Task statement:
Every entry needs to be printed exactly, please.
%%
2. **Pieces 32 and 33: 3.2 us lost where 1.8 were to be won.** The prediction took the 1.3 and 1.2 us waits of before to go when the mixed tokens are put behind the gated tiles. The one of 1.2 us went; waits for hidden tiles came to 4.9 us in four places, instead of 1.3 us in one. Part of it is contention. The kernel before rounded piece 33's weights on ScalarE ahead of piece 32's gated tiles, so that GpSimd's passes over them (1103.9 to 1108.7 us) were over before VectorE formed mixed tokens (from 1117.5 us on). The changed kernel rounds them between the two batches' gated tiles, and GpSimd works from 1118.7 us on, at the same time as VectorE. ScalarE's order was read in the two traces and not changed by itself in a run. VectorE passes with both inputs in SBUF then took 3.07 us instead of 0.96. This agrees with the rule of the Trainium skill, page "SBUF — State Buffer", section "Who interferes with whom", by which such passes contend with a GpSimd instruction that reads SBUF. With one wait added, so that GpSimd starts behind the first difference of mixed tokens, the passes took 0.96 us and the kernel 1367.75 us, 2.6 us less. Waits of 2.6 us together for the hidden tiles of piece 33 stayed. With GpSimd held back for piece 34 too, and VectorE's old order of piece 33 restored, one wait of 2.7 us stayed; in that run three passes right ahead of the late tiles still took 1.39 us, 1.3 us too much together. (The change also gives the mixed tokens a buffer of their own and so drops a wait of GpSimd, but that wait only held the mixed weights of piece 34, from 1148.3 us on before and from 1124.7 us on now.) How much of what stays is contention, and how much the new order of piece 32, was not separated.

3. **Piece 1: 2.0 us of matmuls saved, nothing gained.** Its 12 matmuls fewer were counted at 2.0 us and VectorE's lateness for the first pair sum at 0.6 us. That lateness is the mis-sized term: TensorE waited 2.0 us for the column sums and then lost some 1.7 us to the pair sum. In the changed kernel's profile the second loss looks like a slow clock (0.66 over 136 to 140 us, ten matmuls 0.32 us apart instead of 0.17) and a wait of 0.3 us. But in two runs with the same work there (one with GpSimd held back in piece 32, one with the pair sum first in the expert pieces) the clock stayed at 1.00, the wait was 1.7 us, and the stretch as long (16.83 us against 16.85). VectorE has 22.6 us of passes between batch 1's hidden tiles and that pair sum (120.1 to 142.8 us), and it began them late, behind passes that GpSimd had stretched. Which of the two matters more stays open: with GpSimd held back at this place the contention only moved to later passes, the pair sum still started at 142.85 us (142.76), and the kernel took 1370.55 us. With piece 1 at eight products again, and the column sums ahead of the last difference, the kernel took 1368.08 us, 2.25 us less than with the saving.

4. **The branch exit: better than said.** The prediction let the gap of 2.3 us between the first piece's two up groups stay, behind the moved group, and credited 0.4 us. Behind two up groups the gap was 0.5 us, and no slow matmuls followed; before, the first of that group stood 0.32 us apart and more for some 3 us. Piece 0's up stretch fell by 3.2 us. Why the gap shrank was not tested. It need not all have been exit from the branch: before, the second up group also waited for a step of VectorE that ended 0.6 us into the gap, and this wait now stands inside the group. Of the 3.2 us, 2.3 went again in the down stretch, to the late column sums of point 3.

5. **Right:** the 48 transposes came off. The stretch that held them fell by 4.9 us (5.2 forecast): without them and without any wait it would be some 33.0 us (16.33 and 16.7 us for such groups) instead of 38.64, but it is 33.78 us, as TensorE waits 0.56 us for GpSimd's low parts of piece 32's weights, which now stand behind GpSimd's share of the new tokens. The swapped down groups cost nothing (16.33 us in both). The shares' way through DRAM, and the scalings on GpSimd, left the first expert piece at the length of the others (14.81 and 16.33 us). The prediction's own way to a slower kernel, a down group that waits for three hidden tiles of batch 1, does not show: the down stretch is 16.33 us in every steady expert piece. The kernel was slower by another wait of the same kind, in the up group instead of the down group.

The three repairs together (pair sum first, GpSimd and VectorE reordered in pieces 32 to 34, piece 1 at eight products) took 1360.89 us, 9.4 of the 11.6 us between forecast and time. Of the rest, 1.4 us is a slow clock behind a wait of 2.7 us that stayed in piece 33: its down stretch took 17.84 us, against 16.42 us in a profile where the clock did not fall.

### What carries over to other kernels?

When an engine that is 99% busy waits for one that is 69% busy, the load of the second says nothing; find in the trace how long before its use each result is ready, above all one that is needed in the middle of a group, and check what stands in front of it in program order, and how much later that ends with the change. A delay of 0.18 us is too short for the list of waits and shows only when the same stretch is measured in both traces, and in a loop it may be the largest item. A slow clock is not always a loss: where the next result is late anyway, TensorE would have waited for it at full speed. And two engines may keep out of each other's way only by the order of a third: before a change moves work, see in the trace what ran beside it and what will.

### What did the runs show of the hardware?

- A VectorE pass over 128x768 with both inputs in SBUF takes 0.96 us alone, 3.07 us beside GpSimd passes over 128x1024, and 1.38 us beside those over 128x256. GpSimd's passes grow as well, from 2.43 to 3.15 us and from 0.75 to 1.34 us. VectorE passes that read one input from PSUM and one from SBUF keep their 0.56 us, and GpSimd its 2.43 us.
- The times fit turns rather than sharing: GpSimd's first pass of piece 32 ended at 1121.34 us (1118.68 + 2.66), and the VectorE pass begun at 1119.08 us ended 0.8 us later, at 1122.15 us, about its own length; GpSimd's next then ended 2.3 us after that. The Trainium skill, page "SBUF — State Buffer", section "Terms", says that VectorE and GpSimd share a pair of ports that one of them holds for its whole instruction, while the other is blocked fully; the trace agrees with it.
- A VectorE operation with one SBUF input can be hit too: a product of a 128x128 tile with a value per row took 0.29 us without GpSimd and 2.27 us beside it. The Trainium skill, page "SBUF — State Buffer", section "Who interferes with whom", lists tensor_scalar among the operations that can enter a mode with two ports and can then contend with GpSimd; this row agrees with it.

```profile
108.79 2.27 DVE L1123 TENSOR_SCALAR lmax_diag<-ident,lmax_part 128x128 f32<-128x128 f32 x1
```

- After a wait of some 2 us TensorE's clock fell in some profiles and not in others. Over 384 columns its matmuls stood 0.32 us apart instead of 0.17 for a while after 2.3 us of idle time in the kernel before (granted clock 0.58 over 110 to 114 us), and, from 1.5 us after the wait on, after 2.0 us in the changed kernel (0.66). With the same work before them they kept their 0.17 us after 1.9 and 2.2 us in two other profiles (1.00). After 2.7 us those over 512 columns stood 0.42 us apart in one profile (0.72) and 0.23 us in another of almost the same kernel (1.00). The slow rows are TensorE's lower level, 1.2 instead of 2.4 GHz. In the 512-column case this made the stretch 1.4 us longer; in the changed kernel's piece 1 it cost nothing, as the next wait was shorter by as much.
%%
Task solution:
2. **Pieces 32 and 33: 3.2 us lost where 1.8 were to be won.** The prediction took the 1.3 and 1.2 us waits of before to go when the mixed tokens are put behind the gated tiles. The one of 1.2 us went; waits for hidden tiles came to 4.9 us in four places, instead of 1.3 us in one. Part of it is contention. The kernel before rounded piece 33's weights on ScalarE ahead of piece 32's gated tiles, so that GpSimd's passes over them (1103.9 to 1108.7 us) were over before VectorE formed mixed tokens (from 1117.5 us on). The changed kernel rounds them between the two batches' gated tiles, and GpSimd works from 1118.7 us on, at the same time as VectorE. ScalarE's order was read in the two traces and not changed by itself in a run. VectorE passes with both inputs in SBUF then took 3.07 us instead of 0.96. This agrees with the rule of the Trainium skill, page "SBUF — State Buffer", section "Who interferes with whom", by which such passes contend with a GpSimd instruction that reads SBUF. With one wait added, so that GpSimd starts behind the first difference of mixed tokens, the passes took 0.96 us and the kernel 1367.75 us, 2.6 us less. Waits of 2.6 us together for the hidden tiles of piece 33 stayed. With GpSimd held back for piece 34 too, and VectorE's old order of piece 33 restored, one wait of 2.7 us stayed; in that run three passes right ahead of the late tiles still took 1.39 us, 1.3 us too much together. (The change also gives the mixed tokens a buffer of their own and so drops a wait of GpSimd, but that wait only held the mixed weights of piece 34, from 1148.3 us on before and from 1124.7 us on now.) How much of what stays is contention, and how much the new order of piece 32, was not separated.

3. **Piece 1: 2.0 us of matmuls saved, nothing gained.** Its 12 matmuls fewer were counted at 2.0 us and VectorE's lateness for the first pair sum at 0.6 us. That lateness is the mis-sized term: TensorE waited 2.0 us for the column sums and then lost some 1.7 us to the pair sum. In the changed kernel's profile the second loss looks like a slow clock (0.66 over 136 to 140 us, ten matmuls 0.32 us apart instead of 0.17) and a wait of 0.3 us. But in two runs with the same work there (one with GpSimd held back in piece 32, one with the pair sum first in the expert pieces) the clock stayed at 1.00, the wait was 1.7 us, and the stretch as long (16.83 us against 16.85). VectorE has 22.6 us of passes between batch 1's hidden tiles and that pair sum (120.1 to 142.8 us), and it began them late, behind passes that GpSimd had stretched. Which of the two matters more stays open: with GpSimd held back at this place the contention only moved to later passes, the pair sum still started at 142.85 us (142.76), and the kernel took 1370.55 us. With piece 1 at eight products again, and the column sums ahead of the last difference, the kernel took 1368.08 us, 2.25 us less than with the saving.

4. **The branch exit: better than said.** The prediction let the gap of 2.3 us between the first piece's two up groups stay, behind the moved group, and credited 0.4 us. Behind two up groups the gap was 0.5 us, and no slow matmuls followed; before, the first of that group stood 0.32 us apart and more for some 3 us. Piece 0's up stretch fell by 3.2 us. Why the gap shrank was not tested. It need not all have been exit from the branch: before, the second up group also waited for a step of VectorE that ended 0.6 us into the gap, and this wait now stands inside the group. Of the 3.2 us, 2.3 went again in the down stretch, to the late column sums of point 3.

5. **Right:** the 48 transposes came off. The stretch that held them fell by 4.9 us (5.2 forecast): without them and without any wait it would be some 33.0 us (16.33 and 16.7 us for such groups) instead of 38.64, but it is 33.78 us, as TensorE waits 0.56 us for GpSimd's low parts of piece 32's weights, which now stand behind GpSimd's share of the new tokens. The swapped down groups cost nothing (16.33 us in both). The shares' way through DRAM, and the scalings on GpSimd, left the first expert piece at the length of the others (14.81 and 16.33 us). The prediction's own way to a slower kernel, a down group that waits for three hidden tiles of batch 1, does not show: the down stretch is 16.33 us in every steady expert piece. The kernel was slower by another wait of the same kind, in the up group instead of the down group.

The three repairs together (pair sum first, GpSimd and VectorE reordered in pieces 32 to 34, piece 1 at eight products) took 1360.89 us, 9.4 of the 11.6 us between forecast and time. Of the rest, 1.4 us is a slow clock behind a wait of 2.7 us that stayed in piece 33: its down stretch took 17.84 us, against 16.42 us in a profile where the clock did not fall.

### What carries over to other kernels?

When an engine that is 99% busy waits for one that is 69% busy, the load of the second says nothing; find in the trace how long before its use each result is ready, above all one that is needed in the middle of a group, and check what stands in front of it in program order, and how much later that ends with the change. A delay of 0.18 us is too short for the list of waits and shows only when the same stretch is measured in both traces, and in a loop it may be the largest item. A slow clock is not always a loss: where the next result is late anyway, TensorE would have waited for it at full speed. And two engines may keep out of each other's way only by the order of a third: before a change moves work, see in the trace what ran beside it and what will.

### What did the runs show of the hardware?

- A VectorE pass over 128x768 with both inputs in SBUF takes 0.96 us alone, 3.07 us beside GpSimd passes over 128x1024, and 1.38 us beside those over 128x256. GpSimd's passes grow as well, from 2.43 to 3.15 us and from 0.75 to 1.34 us. VectorE passes that read one input from PSUM and one from SBUF keep their 0.56 us, and GpSimd its 2.43 us.
- The times fit turns rather than sharing: GpSimd's first pass of piece 32 ended at 1121.34 us (1118.68 + 2.66), and the VectorE pass begun at 1119.08 us ended 0.8 us later, at 1122.15 us, about its own length; GpSimd's next then ended 2.3 us after that. The Trainium skill, page "SBUF — State Buffer", section "Terms", says that VectorE and GpSimd share a pair of ports that one of them holds for its whole instruction, while the other is blocked fully; the trace agrees with it.
- A VectorE operation with one SBUF input can be hit too: a product of a 128x128 tile with a value per row took 0.29 us without GpSimd and 2.27 us beside it. The Trainium skill, page "SBUF — State Buffer", section "Who interferes with whom", lists tensor_scalar among the operations that can enter a mode with two ports and can then contend with GpSimd; this row agrees with it.

```profile
108.79 2.27 DVE L1123 TENSOR_SCALAR lmax_diag<-ident,lmax_part 128x128 f32<-128x128 f32 x1
```

- After a wait of some 2 us TensorE's clock fell in some profiles and not in others. Over 384 columns its matmuls stood 0.32 us apart instead of 0.17 for a while after 2.3 us of idle time in the kernel before (granted clock 0.58 over 110 to 114 us), and, from 1.5 us after the wait on, after 2.0 us in the changed kernel (0.66). With the same work before them they kept their 0.17 us after 1.9 and 2.2 us in two other profiles (1.00). After 2.7 us those over 512 columns stood 0.42 us apart in one profile (0.72) and 0.23 us in another of almost the same kernel (1.00). The slow rows are TensorE's lower level, 1.2 instead of 2.4 GHz. In the 512-column case this made the stretch 1.4 us longer; in the changed kernel's piece 1 it cost nothing, as the next wait was shorter by as much.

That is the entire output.